- Developer: Dynamix
- Publisher: Sierra On-Line
- Producer: Mark Crowe
- Designers: Mark Crowe David Selle
- Programmer: Paul Bowman
- Artist: Robert Caracol
- Composers: Timothy Steven Clarke Christopher Stevens
- Platform: MS-DOS
- Release: NA: October 25, 1994; EU/AU: 1994;
- Genre: Simulation
- Mode: Single-player

= Metaltech: Earthsiege =

1994 video game

Metaltech: Earthsiege is a mech simulation game developed by Dynamix and released in 1994 for MS-DOS. Players are placed in the cockpit of various massive bipedal war machines known as Herculans (Humaniform-Emulation Roboticized Combat Unit with Leg-Articulated Navigation) (or 'HERCs' for short). Set in the 25th or 26th century, Earthsiege is a technologically advanced setting with many futuristic weapons and vehicles.

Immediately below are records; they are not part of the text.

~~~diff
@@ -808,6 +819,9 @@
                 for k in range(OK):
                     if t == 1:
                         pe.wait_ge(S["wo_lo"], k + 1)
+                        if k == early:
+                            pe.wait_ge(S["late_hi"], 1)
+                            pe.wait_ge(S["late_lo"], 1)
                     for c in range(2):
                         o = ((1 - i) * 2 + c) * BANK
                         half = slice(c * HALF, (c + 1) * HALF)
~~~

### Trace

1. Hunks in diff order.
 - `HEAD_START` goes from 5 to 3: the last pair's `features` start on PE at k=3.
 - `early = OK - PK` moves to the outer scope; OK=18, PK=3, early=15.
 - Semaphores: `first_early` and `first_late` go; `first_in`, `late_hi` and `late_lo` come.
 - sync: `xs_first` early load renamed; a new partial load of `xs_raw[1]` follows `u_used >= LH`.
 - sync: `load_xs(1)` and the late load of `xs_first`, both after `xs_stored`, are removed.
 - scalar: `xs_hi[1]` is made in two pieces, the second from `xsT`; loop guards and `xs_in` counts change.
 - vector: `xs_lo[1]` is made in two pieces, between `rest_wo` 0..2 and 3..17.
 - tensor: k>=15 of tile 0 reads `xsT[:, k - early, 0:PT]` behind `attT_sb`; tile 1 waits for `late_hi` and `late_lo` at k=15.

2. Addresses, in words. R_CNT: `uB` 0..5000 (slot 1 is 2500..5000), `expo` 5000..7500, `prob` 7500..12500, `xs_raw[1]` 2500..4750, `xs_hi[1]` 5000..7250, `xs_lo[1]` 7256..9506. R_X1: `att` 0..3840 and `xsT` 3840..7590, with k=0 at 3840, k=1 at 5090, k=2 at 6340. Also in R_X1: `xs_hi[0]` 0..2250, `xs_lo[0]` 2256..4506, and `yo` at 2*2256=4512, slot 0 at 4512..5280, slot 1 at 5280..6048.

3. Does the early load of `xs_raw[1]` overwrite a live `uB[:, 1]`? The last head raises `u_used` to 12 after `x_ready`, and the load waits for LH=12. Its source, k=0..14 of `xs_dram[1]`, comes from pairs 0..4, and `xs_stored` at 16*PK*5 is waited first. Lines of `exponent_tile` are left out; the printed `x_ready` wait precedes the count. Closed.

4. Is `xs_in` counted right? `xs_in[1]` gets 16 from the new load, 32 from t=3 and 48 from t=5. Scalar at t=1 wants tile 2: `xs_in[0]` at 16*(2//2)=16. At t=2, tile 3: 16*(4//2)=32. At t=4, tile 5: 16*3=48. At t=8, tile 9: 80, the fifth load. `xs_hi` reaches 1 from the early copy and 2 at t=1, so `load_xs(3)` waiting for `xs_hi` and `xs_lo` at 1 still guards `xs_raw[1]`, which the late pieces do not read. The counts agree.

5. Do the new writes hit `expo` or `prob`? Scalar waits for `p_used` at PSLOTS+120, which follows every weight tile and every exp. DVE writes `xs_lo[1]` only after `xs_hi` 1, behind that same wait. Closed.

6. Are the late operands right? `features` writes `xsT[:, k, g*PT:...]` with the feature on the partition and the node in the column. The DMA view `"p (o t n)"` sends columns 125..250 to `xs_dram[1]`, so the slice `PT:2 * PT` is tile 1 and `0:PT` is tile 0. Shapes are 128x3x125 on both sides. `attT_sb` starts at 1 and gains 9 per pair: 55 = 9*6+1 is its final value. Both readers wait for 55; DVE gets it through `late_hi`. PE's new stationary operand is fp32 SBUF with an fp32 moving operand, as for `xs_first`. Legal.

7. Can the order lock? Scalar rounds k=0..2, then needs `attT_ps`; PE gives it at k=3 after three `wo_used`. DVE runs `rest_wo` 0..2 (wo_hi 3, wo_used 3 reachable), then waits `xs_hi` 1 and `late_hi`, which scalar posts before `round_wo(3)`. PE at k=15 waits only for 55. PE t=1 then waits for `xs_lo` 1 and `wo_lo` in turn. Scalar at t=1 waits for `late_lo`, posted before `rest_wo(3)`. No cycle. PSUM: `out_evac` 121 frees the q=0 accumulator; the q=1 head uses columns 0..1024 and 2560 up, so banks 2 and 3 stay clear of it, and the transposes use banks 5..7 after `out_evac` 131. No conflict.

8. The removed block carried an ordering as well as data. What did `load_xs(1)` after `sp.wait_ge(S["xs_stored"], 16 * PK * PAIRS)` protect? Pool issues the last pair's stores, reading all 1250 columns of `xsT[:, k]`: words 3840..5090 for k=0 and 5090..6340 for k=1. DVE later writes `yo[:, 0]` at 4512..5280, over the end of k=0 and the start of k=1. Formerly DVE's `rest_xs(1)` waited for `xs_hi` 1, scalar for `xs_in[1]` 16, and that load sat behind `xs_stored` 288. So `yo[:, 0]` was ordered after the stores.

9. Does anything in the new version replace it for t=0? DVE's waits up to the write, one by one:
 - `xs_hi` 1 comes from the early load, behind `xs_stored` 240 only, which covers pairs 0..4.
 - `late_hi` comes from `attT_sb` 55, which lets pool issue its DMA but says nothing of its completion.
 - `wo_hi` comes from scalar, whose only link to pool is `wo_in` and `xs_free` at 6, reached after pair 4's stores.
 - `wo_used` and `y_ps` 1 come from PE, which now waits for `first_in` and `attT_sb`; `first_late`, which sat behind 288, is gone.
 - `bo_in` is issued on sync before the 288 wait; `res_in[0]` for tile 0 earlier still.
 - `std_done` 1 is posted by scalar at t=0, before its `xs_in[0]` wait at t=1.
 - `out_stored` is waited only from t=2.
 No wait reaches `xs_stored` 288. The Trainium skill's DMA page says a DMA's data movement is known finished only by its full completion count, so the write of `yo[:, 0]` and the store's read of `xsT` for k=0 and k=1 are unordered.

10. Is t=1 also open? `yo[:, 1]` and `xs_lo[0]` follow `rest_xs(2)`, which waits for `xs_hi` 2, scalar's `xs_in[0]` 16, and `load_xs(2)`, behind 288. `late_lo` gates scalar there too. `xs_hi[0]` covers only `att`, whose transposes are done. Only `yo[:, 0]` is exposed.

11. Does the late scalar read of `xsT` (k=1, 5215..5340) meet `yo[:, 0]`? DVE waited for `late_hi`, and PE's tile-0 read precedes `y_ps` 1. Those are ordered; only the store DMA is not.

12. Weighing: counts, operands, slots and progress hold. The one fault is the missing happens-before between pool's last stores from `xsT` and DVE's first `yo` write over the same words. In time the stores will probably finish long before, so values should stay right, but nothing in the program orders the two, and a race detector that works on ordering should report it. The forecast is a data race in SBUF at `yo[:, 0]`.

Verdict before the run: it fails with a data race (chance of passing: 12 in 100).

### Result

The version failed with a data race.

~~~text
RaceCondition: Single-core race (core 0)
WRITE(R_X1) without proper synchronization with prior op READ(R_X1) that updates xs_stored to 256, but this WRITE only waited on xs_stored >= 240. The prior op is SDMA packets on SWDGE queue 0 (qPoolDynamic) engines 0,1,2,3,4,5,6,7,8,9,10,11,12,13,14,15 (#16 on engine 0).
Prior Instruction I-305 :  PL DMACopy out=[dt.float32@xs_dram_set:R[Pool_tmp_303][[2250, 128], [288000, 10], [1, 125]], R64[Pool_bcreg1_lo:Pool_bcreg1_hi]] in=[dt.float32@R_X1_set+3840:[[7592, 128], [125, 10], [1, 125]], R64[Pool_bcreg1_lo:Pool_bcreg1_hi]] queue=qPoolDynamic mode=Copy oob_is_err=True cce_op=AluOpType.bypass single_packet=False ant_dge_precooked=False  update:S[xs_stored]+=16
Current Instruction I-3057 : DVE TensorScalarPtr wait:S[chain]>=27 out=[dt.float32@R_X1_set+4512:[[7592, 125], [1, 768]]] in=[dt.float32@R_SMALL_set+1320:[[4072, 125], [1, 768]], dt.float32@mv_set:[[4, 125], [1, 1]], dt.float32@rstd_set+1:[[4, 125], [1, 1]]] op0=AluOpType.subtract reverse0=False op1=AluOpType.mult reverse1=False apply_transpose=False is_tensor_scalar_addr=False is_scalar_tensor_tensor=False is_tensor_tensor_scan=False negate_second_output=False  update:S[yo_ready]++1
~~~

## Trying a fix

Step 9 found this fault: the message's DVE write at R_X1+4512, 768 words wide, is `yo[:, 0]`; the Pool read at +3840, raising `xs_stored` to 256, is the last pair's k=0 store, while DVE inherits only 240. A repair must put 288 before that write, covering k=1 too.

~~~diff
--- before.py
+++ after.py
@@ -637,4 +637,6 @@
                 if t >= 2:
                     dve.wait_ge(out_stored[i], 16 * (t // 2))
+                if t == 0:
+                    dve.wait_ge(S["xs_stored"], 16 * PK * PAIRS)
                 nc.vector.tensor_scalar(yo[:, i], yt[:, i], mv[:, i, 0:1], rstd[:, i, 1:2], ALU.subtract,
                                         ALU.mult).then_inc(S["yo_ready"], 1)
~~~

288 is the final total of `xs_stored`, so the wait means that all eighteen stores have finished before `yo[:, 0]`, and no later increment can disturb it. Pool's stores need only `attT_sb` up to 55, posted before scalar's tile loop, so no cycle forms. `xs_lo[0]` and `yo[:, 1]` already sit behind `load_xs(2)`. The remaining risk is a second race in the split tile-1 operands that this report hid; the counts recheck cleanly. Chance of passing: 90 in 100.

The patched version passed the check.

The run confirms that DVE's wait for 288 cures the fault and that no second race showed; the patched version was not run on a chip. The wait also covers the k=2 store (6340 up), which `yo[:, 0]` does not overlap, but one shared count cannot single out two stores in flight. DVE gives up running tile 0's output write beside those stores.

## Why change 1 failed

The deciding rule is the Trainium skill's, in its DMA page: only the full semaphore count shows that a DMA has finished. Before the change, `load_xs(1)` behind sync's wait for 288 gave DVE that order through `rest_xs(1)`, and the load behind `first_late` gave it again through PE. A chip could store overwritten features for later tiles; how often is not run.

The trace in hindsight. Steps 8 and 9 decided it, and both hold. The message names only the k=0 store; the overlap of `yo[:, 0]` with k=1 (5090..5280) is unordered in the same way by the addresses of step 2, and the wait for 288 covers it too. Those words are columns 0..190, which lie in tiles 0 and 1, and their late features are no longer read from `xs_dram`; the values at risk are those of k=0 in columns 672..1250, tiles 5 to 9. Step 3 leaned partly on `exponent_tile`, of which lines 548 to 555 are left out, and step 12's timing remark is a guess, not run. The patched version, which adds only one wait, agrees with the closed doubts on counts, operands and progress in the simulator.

Earthsiege is the first in a series of video games in the Metaltech universe, which contains Earthsiege 2 (1996) and Metaltech: Battledrome (1994), as well as the strategy games MissionForce: CyberStorm (1996) and Cyberstorm 2: Corporate Wars (1998), direct sequel mecha-simulation Starsiege (1999), and first-person shooters Starsiege: Tribes (1998), Tribes 2 (2001), Tribes: Aerial Assault (2002) Tribes: Vengeance (2004) and Tribes: Ascend (2012). In 2015, Earthsiege was released as freeware by Hi-Rez Studios.

==Plot==
On November 29, 2471, the race for true artificial intelligence ended when Sentinel Cybertronix activated Project: Prometheus. Prometheus was a prototype, the first cybernetic-hybrid machine, or Cybrid. The mass production of these Cybrids and their use for war, to the point of nuclear war devastated Earth's population. In the aftermath, the Cybrids turned against their human creators, forcing the humans into hiding. Twenty years later, the humans started their own resistance. Using hit-and-run tactics against the machines, the humans managed to survive and even capture Cybrid weapons and equipment.

==Gameplay==

Inside the cockpit of a Colossus

Gameplay in Earthsiege consists of piloting the mecha-style HERCs in combat against opposing HERCs. The HERC can be steered with a keyboard or joystick, though some controls are only found on the keyboard. The mouse can be used to interact with the various buttons in the cockpit. The whole game has at minimum of 5 campaigns of about 7 missions each. Success and failure of the missions might trigger secondary missions and campaigns to rectify previous failures, all in all resulting in 45 missions in 8 campaigns.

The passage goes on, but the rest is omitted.